● Brief: Work through the entries below and show every line in which "differs" is found.

● Records to use:
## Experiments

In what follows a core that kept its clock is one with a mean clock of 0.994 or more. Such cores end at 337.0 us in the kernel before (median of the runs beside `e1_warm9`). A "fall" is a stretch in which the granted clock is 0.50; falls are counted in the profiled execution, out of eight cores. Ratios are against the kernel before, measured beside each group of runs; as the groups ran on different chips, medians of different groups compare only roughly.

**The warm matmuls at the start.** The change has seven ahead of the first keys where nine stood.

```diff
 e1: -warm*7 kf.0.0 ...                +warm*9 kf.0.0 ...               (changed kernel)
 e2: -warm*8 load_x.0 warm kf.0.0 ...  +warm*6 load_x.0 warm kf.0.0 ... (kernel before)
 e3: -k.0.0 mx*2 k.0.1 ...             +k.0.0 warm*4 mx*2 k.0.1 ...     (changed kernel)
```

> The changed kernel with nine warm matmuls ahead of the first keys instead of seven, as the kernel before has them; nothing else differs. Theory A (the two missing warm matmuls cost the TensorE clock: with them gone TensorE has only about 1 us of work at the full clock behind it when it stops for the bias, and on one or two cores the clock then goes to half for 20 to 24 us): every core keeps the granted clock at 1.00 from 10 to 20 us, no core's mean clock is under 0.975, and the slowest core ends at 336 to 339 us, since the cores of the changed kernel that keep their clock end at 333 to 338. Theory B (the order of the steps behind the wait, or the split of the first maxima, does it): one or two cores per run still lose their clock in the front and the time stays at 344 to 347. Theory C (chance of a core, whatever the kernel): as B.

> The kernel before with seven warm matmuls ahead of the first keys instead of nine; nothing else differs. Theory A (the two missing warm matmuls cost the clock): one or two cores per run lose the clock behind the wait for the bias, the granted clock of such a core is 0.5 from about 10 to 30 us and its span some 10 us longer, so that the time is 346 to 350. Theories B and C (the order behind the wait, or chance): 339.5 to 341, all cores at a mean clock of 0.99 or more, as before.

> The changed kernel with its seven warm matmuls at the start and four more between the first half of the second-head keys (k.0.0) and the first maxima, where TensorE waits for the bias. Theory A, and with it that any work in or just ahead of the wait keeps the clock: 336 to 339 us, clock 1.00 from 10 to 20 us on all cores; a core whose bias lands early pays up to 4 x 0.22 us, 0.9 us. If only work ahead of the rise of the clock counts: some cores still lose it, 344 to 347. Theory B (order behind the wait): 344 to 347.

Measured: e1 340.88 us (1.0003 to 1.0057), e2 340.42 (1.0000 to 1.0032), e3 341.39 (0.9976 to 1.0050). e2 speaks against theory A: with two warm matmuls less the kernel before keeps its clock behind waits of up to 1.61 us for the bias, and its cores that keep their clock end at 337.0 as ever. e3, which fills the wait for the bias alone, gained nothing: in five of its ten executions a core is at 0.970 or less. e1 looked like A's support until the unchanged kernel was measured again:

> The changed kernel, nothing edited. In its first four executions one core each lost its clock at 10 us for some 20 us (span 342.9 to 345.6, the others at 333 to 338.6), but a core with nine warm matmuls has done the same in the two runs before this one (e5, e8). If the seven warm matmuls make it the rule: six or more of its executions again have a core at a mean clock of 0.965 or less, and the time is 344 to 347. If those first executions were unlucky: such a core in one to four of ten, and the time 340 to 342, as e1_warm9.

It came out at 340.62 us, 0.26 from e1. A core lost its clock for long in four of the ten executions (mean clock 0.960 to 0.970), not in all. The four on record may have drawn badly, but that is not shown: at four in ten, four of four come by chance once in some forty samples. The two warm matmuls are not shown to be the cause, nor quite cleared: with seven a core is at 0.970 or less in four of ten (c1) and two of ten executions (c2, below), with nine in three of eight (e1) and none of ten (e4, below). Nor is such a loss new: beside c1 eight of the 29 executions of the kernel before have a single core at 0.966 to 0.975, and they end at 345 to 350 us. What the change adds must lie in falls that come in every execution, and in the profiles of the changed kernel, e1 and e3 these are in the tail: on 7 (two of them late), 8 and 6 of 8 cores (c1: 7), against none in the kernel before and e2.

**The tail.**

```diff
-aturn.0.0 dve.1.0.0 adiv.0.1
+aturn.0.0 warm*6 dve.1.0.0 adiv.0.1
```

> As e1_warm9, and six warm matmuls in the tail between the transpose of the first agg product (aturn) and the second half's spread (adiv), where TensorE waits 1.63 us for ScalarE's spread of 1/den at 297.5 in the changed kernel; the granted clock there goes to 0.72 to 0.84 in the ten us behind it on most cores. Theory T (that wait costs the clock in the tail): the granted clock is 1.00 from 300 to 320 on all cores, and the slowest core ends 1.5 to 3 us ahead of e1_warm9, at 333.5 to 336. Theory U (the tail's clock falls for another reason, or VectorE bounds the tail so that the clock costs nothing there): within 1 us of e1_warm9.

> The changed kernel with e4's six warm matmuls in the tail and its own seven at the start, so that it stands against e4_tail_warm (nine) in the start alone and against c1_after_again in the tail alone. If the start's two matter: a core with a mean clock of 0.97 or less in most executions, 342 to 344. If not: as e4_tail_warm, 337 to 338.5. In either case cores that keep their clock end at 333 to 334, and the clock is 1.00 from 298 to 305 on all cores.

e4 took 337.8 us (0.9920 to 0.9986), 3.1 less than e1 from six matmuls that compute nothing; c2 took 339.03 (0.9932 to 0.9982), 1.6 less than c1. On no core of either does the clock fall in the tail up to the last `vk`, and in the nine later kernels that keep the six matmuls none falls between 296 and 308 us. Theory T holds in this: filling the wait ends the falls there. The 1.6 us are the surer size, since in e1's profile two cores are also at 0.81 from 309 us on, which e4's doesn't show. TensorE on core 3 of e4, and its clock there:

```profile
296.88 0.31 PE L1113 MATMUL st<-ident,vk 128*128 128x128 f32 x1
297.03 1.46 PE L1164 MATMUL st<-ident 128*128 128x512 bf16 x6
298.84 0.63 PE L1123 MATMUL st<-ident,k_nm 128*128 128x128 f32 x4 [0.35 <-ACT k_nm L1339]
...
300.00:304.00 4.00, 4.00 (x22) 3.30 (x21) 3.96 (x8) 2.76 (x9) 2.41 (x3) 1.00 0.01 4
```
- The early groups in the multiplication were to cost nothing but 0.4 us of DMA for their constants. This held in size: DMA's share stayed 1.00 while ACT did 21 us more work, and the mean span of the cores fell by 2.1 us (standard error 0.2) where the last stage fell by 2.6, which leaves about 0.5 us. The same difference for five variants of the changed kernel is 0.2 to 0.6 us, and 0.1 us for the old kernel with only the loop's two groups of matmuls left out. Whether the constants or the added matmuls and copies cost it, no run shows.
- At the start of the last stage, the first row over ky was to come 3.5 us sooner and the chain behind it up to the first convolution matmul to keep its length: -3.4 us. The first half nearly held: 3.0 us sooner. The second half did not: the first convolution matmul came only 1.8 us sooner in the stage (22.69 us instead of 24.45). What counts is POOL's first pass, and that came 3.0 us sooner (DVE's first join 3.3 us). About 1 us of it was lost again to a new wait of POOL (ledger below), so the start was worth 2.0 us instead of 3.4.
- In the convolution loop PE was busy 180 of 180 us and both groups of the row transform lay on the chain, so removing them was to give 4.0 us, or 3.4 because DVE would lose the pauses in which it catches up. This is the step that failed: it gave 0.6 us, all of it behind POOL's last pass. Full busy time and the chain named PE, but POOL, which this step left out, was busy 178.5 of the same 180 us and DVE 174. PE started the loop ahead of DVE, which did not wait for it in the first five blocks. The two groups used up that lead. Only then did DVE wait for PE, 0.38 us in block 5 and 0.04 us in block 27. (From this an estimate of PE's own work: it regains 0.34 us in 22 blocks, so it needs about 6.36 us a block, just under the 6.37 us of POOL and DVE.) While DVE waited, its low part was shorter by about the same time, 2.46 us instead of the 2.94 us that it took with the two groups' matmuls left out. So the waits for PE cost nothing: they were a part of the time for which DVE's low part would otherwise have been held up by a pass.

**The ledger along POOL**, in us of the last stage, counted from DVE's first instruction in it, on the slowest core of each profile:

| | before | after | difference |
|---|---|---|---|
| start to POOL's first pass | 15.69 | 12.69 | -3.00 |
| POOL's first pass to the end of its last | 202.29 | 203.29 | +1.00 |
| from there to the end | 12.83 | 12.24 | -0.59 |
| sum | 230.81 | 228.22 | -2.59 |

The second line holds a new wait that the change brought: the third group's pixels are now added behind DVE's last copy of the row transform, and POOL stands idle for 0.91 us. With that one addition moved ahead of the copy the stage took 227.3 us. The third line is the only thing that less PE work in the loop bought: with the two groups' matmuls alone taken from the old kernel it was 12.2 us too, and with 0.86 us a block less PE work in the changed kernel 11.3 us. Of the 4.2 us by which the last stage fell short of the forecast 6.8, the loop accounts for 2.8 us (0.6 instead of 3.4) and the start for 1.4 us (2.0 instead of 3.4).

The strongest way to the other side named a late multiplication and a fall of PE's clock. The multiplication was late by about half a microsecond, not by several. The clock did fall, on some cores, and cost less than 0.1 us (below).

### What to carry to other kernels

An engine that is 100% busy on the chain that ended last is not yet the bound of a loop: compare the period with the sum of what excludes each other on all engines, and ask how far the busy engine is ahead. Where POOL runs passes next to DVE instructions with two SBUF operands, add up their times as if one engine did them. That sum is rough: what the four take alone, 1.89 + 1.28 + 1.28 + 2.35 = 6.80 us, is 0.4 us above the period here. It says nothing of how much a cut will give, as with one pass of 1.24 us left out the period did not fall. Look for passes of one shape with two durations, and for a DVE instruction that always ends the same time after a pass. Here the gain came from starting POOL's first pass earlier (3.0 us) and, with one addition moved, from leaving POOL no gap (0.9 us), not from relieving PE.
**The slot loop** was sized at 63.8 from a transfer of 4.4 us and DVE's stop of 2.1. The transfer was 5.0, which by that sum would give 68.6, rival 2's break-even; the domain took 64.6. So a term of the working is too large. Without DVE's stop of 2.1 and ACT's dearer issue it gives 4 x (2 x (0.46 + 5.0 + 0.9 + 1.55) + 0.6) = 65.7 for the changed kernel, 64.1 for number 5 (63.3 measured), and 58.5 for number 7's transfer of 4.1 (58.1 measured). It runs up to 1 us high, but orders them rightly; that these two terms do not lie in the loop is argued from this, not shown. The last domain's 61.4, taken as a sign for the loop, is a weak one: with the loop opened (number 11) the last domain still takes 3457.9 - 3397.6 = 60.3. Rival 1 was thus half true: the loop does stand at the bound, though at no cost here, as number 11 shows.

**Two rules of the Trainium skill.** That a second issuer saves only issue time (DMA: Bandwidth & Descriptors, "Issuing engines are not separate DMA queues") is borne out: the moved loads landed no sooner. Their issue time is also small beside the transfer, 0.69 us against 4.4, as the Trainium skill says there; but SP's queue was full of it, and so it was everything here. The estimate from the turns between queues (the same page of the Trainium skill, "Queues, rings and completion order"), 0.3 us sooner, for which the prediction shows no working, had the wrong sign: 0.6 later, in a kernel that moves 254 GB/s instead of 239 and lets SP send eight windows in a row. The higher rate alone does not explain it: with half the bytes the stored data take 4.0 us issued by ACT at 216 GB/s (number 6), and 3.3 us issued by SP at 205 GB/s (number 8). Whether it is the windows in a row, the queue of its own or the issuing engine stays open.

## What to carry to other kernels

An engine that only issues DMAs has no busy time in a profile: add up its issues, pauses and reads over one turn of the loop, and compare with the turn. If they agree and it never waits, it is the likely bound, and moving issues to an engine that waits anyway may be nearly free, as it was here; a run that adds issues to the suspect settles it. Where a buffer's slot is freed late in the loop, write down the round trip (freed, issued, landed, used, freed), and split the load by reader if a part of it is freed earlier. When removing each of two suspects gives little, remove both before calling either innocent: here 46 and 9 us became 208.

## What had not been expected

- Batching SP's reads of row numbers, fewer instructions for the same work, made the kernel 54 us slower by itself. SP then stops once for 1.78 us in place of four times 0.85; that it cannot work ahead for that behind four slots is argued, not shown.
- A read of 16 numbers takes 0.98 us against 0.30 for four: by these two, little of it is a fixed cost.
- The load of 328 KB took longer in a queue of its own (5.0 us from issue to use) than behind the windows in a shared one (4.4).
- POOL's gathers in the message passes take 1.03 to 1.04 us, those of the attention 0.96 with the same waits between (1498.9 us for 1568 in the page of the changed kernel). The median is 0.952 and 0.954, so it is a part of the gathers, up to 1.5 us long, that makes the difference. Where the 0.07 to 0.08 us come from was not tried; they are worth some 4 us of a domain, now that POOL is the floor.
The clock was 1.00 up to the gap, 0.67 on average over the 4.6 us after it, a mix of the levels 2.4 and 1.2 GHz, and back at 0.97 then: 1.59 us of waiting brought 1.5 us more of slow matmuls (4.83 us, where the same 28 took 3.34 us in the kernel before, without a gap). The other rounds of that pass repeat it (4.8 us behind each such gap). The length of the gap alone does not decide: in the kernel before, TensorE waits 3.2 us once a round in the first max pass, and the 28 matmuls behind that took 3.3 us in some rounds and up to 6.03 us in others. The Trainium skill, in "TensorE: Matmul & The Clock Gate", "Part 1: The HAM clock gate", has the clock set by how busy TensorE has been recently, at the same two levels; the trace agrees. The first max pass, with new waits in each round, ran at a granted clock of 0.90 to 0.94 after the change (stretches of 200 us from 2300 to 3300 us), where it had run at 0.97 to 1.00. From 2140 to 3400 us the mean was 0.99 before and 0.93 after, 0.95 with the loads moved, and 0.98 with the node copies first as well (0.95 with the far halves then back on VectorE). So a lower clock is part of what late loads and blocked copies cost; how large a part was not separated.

● Response area:
> The changed kernel with nine warm matmuls ahead of the first keys instead of seven, as the kernel before has them; nothing else differs. Theory A (the two missing warm matmuls cost the TensorE clock: with them gone TensorE has only about 1 us of work at the full clock behind it when it stops for the bias, and on one or two cores the clock then goes to half for 20 to 24 us): every core keeps the granted clock at 1.00 from 10 to 20 us, no core's mean clock is under 0.975, and the slowest core ends at 336 to 339 us, since the cores of the changed kernel that keep their clock end at 333 to 338. Theory B (the order of the steps behind the wait, or the split of the first maxima, does it): one or two cores per run still lose their clock in the front and the time stays at 344 to 347. Theory C (chance of a core, whatever the kernel): as B.
> The kernel before with seven warm matmuls ahead of the first keys instead of nine; nothing else differs. Theory A (the two missing warm matmuls cost the clock): one or two cores per run lose the clock behind the wait for the bias, the granted clock of such a core is 0.5 from about 10 to 30 us and its span some 10 us longer, so that the time is 346 to 350. Theories B and C (the order behind the wait, or chance): 339.5 to 341, all cores at a mean clock of 0.99 or more, as before.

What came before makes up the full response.